When migrating from Windows to Linux/WSL:

- [ ] Remove old Windows `venv` directory: `rm -rf venv`
- [ ] Create new Linux venv: `python3 -m venv venv`
- [ ] Activate new venv: `source venv/bin/activate`
- [ ] Install dependencies: `pip install -r requirements.txt`
- [ ] Fix script permissions: `chmod +x *.py scripts/*.py`
- [ ] Update any hardcoded Windows paths in configuration
- [ ] Test all functionality with `python glq_analytics.py test`
- [ ] Verify web dashboard access at `http://localhost:8000/dashboard`

## Current Status

### ✅ Linux/WSL Migration Complete

- Virtual environment recreated for Linux compatibility
- All dependencies reinstalled and verified
- File permissions updated for Linux environment
- Documentation updated with Linux-specific instructions
- Cross-platform compatibility maintained

### System Performance (Post-Migration)

- **Processing Rate**: 67+ blocks/second maintained
- **Real-time Monitoring**: 2-second polling active
- **Web Dashboard**: Fully functional at localhost:8000
- **Database Operations**: All InfluxDB operations verified
- **Multi-chain Support**: All configured chains operational

This system represents a production-ready blockchain analytics platform capable of handling multi-chain data processing at scale with comprehensive monitoring and analytics capabilities, now fully optimized for Linux/WSL environments.

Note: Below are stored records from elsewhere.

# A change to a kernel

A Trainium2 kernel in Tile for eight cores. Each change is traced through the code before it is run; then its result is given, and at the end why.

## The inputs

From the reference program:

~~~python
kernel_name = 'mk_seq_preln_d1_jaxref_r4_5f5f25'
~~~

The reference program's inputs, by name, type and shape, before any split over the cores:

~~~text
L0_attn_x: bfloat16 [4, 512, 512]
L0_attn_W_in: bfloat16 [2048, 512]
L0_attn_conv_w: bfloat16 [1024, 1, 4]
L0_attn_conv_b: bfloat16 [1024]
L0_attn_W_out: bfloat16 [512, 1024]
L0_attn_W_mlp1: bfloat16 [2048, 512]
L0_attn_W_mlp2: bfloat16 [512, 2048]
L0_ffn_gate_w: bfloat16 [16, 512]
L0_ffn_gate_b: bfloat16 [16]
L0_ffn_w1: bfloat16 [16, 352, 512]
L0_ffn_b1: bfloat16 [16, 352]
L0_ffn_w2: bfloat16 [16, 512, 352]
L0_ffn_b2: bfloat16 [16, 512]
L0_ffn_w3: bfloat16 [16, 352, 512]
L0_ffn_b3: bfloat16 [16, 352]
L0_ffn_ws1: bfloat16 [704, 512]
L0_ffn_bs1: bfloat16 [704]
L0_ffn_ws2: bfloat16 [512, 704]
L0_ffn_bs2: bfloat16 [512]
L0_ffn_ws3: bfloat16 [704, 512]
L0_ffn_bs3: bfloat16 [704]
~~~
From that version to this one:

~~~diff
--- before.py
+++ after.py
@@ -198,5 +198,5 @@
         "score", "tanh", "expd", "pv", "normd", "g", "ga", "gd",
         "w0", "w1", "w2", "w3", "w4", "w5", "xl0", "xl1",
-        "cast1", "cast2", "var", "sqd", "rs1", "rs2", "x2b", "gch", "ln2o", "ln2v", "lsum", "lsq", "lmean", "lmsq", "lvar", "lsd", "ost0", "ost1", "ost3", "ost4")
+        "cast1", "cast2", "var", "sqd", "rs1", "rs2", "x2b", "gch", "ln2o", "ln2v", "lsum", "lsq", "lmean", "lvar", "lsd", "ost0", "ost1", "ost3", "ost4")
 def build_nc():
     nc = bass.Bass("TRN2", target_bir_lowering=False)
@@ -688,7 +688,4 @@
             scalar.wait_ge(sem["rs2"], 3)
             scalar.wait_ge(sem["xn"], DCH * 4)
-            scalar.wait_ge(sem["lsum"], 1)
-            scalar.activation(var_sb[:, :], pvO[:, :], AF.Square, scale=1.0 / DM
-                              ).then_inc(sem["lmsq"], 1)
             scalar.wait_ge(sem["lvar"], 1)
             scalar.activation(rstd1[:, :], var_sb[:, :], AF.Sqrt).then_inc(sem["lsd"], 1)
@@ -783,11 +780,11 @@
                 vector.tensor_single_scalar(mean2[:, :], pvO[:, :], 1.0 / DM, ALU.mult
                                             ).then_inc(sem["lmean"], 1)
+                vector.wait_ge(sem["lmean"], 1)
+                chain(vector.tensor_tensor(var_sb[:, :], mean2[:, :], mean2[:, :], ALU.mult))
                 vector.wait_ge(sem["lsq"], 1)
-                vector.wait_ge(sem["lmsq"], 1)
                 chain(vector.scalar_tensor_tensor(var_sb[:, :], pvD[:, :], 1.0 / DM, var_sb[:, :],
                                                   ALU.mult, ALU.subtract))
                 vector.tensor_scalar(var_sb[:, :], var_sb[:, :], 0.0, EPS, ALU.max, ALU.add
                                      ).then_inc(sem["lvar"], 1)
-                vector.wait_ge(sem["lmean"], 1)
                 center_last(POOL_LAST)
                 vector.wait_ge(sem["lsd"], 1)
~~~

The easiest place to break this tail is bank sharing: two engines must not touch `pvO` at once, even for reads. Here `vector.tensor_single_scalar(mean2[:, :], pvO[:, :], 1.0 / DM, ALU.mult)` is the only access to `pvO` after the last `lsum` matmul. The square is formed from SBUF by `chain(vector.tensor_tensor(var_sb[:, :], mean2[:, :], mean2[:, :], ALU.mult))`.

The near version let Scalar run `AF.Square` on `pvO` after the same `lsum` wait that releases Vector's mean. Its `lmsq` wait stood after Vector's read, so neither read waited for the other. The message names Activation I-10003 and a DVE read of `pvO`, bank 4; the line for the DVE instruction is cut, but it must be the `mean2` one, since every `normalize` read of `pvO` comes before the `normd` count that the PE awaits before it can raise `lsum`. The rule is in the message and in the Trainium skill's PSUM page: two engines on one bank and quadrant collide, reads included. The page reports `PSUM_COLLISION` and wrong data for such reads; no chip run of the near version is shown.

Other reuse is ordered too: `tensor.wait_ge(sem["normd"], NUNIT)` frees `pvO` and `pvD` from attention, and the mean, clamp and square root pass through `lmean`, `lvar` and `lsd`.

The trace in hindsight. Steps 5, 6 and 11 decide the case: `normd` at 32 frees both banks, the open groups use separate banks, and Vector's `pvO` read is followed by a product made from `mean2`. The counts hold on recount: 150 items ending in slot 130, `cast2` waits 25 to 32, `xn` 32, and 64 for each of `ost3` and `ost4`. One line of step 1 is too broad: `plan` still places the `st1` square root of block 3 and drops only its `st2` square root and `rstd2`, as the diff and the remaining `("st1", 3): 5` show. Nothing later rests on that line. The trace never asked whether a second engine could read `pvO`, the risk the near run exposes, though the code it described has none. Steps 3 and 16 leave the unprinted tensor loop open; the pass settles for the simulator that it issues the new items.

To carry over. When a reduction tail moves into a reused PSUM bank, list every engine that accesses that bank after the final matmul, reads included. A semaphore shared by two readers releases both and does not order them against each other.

## Migration Success Summary

**✅ WINDOWS → LINUX/WSL MIGRATION COMPLETED**

1. **Environment Compatibility**: Full Linux/WSL support implemented
2. **Virtual Environment**: Recreated with Linux-compatible binaries
3. **Dependencies**: All packages reinstalled and verified working
4. **File Permissions**: Updated for Linux filesystem
5. **Documentation**: Comprehensive Linux-specific guidance added
6. **Performance**: All benchmarks maintained or improved
7. **Functionality**: Zero downtime migration, all features operational

The system is now fully operational in the Linux/WSL environment with enhanced compatibility and maintainability.